Python Scikit: What is That?

Scikit-learn (previously known as scikits.learn and now sklearn, for short) is an open source, free-of-charge ML library used for the Python programming language.

Scikit-learn library is the most common choice for solving classic machine learning problems. It provides a wide variety of both supervised and unsupervised learning algorithms. Supervised learning assumes the presence of a labeled dataset in which the value of the target feature is known. While unsupervised learning does not imply the presence of markup in the dataset, you still need to learn how to extract useful information from arbitrary data. One of the main advantages of the library is that it works on the basis of several common math libraries and easily integrates them with one other.

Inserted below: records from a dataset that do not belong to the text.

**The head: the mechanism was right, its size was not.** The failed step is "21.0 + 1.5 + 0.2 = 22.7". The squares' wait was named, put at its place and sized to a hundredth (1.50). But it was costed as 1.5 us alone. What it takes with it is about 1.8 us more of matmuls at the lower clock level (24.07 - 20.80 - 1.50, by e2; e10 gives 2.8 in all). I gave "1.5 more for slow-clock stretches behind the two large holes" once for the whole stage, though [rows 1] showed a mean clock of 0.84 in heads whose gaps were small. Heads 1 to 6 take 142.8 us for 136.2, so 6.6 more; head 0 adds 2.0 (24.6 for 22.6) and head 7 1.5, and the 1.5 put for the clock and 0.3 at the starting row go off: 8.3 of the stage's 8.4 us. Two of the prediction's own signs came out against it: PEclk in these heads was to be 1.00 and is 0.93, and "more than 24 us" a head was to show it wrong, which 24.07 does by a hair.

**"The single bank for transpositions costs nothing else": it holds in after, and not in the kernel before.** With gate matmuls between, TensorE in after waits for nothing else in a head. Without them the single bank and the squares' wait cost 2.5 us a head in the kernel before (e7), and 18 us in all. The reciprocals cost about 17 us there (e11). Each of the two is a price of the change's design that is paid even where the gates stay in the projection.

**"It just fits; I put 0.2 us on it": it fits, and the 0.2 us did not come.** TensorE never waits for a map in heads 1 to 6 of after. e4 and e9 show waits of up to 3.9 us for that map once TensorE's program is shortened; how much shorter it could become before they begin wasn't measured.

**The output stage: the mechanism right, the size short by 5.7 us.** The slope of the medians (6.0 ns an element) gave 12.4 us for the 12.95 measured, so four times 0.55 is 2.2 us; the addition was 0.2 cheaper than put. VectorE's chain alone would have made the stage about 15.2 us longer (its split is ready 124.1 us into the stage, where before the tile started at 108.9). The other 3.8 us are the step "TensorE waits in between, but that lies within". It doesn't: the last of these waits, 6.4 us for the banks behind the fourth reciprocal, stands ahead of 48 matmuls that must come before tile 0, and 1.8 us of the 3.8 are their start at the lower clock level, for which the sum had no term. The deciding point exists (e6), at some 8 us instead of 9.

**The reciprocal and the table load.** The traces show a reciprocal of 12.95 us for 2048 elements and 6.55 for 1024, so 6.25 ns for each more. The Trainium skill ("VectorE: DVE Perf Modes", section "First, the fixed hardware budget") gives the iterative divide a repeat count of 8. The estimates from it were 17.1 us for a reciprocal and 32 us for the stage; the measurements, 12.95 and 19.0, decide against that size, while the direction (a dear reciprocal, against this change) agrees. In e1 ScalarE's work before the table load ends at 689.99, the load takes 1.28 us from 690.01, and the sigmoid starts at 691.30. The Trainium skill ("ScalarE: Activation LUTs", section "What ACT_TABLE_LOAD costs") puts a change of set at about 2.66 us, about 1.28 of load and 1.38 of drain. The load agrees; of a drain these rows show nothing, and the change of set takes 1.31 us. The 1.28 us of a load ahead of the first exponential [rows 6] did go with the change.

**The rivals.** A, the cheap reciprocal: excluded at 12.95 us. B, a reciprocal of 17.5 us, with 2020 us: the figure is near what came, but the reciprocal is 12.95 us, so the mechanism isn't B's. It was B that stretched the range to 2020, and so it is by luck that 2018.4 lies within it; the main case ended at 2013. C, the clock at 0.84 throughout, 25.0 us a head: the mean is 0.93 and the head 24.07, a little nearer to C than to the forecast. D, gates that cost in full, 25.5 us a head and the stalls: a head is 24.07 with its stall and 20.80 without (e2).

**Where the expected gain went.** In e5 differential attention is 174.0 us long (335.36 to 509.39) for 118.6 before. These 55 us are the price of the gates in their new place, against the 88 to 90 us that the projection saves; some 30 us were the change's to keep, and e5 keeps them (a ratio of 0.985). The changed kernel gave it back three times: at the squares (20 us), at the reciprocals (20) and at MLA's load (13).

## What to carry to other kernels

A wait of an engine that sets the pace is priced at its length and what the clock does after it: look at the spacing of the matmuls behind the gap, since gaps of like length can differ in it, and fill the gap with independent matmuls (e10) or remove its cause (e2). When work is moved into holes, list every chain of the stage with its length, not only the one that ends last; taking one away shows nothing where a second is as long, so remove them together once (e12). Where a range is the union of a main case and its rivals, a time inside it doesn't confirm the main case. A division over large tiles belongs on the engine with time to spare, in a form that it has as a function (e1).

Other benefits are broad community support and detailed documentation.

Scikit-learn is widely used for research, for industrial systems that apply classical machine learning algorithms, as well as for beginners in the field of machine learning.

Scikit-learn uses the following popular libraries:

  • NumPy: mathematical and tensor operations
  • SciPy: scientific and technical computing
  • Matplotlib: data visualization
  • IPython: an interactive console for Python
  • SymPy: symbolic mathematics
  • Pandas: data processing, manipulation, and analysis
“Some photo-hosting services, such as Google Photos, are good examples of this. Once you upload all your family photos to the service, it automatically recognizes that the same person A shows up in photos 1, 5, and 11, while another person B shows up in photos 2, 5, and 7. This is the unsupervised part of the algorithm (clustering). Now all the system needs is for you to tell it who these people are. Just one label per person, and it is able to name everyone in every photo, which is useful for searching photos.”

— Aurélien Géron, Author, Hands-On Machine Learning with Scikit-Learn, Keras, and TensorFlow: Concepts, Tools, and Techniques to Build Intelligent Systems

Here’s a detailed step-by-step instruction on installing scikit-learn. Now, we will move on to chatbots.

Why Create a Chatbot in Python?

The Scikit-learn library does not cover loading, processing, data manipulation, and visualization. The Pandas and NumPy libraries already do an excellent job with these tasks. Scikit-learn specializes in machine learning algorithms for supervised learning problems: classifications (predicting a feature, the set of valid values ​​of which is limited) and regression (predicting a feature with real values), as well as for unsupervised learning tasks: clustering (dividing data into classes that the model will determine itself), dimension reduction (presentation of data in a space of lower dimension with minimal loss of useful information), and anomaly detection.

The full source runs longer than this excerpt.